### Your objective
Only the lines that contain the string "ExpertWeights" belong in the answer; pull them from the records.

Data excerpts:
┄┄┄┄┄┄

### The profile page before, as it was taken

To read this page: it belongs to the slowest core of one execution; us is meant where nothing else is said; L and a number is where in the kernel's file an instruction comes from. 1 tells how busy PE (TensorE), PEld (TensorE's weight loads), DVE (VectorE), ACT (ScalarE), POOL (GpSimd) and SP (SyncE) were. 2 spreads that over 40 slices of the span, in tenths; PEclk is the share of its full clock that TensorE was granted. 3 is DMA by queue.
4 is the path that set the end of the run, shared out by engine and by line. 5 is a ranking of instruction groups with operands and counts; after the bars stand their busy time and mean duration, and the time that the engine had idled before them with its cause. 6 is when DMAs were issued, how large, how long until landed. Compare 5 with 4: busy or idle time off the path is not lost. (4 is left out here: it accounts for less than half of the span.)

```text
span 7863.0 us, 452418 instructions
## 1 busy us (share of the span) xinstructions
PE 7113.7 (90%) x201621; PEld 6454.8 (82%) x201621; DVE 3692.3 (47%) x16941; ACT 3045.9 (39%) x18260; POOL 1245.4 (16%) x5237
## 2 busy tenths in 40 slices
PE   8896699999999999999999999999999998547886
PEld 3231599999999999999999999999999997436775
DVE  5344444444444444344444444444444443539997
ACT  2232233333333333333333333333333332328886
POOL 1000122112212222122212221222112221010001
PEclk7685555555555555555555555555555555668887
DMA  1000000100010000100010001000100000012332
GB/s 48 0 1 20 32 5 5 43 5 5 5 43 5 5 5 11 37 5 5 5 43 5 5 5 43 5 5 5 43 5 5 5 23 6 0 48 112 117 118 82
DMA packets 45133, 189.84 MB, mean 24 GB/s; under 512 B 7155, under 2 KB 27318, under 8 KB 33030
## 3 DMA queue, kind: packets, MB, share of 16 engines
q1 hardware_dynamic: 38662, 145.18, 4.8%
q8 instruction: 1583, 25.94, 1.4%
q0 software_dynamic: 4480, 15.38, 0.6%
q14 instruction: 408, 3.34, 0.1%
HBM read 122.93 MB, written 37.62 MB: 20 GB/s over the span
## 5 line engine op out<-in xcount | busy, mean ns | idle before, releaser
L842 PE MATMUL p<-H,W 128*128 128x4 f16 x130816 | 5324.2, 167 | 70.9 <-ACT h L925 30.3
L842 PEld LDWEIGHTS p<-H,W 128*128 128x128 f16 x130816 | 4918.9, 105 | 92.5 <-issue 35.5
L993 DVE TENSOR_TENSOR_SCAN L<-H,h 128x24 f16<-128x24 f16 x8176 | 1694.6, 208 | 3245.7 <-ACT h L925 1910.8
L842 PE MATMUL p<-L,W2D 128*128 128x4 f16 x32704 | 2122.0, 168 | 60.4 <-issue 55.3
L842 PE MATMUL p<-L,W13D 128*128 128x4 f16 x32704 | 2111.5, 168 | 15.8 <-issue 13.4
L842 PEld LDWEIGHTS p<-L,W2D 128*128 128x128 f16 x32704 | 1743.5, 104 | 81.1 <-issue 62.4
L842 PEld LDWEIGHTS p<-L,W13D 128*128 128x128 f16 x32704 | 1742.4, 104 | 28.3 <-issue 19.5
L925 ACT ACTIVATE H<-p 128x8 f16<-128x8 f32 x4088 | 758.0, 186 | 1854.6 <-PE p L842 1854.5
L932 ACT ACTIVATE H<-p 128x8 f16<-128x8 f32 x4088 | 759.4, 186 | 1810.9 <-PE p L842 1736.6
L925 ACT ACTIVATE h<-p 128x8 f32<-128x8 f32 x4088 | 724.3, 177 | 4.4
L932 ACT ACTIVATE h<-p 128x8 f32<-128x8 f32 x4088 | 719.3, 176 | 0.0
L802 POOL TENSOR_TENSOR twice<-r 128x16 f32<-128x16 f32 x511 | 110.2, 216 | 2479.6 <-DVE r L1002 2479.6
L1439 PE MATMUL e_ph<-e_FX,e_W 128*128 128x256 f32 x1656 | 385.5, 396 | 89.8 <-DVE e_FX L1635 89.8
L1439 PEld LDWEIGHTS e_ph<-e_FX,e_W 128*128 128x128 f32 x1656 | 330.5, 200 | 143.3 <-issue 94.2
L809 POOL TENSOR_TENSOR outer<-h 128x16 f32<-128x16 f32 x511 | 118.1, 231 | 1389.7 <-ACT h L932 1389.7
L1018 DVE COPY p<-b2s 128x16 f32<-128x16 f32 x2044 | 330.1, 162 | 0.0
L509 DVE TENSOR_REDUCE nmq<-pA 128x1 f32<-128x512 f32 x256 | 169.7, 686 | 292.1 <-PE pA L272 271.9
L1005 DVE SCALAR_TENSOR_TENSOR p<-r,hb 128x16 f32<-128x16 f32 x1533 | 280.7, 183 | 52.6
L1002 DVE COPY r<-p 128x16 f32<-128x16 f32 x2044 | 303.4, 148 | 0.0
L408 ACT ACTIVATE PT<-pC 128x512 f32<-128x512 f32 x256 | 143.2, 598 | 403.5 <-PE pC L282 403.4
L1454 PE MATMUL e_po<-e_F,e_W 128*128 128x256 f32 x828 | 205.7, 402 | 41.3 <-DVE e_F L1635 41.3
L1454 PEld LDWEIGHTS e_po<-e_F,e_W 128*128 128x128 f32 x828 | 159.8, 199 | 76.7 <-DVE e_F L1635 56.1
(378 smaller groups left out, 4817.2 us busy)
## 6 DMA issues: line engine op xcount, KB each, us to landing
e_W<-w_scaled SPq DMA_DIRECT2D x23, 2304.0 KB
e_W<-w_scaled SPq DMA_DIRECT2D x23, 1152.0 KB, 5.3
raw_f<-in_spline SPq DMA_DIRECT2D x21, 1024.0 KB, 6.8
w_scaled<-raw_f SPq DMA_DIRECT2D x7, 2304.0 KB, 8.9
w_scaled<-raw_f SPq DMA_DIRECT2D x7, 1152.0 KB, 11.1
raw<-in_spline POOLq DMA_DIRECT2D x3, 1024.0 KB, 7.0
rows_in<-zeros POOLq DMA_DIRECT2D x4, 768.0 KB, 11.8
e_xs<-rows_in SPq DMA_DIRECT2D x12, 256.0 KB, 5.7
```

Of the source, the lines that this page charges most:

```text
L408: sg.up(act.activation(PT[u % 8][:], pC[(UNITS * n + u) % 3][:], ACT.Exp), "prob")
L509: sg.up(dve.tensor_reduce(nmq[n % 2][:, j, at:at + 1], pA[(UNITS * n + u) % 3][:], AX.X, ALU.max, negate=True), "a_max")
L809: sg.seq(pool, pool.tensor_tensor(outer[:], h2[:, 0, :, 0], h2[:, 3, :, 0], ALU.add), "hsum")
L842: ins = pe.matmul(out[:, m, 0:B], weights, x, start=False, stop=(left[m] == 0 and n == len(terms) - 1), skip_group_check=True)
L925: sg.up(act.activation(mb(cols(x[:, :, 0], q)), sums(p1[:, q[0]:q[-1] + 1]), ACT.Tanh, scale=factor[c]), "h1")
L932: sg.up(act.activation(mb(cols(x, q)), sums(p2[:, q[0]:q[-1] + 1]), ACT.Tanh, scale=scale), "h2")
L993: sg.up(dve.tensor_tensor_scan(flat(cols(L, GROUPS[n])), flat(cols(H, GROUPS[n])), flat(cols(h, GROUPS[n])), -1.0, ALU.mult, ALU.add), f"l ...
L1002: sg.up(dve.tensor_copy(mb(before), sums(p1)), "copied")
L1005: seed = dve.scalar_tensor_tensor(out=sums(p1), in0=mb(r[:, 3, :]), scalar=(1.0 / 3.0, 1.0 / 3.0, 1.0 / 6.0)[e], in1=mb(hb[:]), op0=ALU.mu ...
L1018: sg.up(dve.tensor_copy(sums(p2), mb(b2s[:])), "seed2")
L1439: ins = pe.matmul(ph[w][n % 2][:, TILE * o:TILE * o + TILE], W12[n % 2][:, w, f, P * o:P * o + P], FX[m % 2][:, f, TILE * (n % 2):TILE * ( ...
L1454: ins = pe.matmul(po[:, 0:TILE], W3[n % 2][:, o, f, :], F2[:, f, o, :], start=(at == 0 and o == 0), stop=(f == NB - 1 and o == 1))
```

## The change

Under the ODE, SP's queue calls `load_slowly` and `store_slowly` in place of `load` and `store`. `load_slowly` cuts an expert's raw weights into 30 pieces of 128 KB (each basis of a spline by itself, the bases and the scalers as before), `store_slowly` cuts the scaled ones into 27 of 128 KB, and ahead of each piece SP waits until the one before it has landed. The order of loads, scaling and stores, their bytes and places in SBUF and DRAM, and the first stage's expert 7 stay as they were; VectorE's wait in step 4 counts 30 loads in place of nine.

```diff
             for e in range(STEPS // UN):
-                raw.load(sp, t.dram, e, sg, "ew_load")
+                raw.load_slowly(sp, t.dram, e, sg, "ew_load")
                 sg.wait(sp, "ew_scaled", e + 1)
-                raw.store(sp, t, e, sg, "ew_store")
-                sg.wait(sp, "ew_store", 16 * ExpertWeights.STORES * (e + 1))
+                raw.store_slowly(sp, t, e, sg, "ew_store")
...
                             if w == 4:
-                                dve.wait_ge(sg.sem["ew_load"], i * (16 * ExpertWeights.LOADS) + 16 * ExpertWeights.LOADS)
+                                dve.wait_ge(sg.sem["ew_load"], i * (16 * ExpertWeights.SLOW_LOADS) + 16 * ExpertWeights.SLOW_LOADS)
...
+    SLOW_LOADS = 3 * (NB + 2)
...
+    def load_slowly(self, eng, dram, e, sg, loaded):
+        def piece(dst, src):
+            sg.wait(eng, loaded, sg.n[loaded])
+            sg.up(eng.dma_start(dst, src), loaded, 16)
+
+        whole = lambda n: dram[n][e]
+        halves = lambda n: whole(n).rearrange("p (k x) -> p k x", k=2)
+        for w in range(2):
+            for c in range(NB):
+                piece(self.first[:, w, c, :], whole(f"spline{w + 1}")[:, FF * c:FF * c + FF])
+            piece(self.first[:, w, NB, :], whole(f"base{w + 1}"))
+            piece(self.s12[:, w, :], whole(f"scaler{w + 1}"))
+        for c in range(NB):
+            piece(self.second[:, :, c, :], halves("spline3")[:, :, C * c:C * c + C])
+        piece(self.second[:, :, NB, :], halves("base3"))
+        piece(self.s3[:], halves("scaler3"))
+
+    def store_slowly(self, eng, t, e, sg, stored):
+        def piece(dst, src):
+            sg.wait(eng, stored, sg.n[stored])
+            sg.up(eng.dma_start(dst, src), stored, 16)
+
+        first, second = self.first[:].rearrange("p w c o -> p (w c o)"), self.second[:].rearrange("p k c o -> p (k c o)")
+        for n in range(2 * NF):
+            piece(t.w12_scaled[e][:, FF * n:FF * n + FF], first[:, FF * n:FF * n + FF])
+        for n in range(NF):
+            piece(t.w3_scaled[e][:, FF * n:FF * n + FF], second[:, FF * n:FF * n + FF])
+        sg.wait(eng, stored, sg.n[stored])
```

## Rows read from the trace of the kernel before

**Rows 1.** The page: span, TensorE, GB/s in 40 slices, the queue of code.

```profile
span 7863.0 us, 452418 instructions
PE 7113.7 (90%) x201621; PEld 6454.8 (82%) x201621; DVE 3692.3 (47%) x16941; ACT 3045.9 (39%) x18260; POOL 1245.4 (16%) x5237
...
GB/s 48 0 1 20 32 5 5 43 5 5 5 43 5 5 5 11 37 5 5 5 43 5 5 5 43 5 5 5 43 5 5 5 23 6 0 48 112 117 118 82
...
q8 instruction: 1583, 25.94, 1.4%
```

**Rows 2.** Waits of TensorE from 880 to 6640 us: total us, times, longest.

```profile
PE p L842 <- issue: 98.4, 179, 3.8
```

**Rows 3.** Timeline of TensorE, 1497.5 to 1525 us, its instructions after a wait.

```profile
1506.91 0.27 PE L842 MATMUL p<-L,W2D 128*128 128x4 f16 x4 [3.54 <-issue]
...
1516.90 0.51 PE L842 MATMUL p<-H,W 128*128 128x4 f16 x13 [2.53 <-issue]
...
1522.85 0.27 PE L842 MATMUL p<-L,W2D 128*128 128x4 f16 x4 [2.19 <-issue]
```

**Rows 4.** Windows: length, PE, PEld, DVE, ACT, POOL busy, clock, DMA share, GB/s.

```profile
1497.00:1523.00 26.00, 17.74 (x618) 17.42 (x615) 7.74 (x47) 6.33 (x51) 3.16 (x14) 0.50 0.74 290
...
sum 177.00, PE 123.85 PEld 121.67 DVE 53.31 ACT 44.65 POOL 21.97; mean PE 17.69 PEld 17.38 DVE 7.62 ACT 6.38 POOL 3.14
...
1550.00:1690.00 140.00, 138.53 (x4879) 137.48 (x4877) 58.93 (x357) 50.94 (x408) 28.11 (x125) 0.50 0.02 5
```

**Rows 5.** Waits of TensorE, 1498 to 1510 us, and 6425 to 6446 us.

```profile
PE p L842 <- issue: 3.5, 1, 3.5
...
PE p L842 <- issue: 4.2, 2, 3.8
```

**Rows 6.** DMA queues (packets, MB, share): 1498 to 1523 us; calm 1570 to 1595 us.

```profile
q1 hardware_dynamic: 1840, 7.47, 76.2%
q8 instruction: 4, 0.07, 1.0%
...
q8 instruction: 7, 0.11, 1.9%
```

┄┄┄┄┄┄

### Task solution
-                sg.wait(sp, "ew_store", 16 * ExpertWeights.STORES * (e + 1))
-                                dve.wait_ge(sg.sem["ew_load"], i * (16 * ExpertWeights.LOADS) + 16 * ExpertWeights.LOADS)
+                                dve.wait_ge(sg.sem["ew_load"], i * (16 * ExpertWeights.SLOW_LOADS) + 16 * ExpertWeights.SLOW_LOADS)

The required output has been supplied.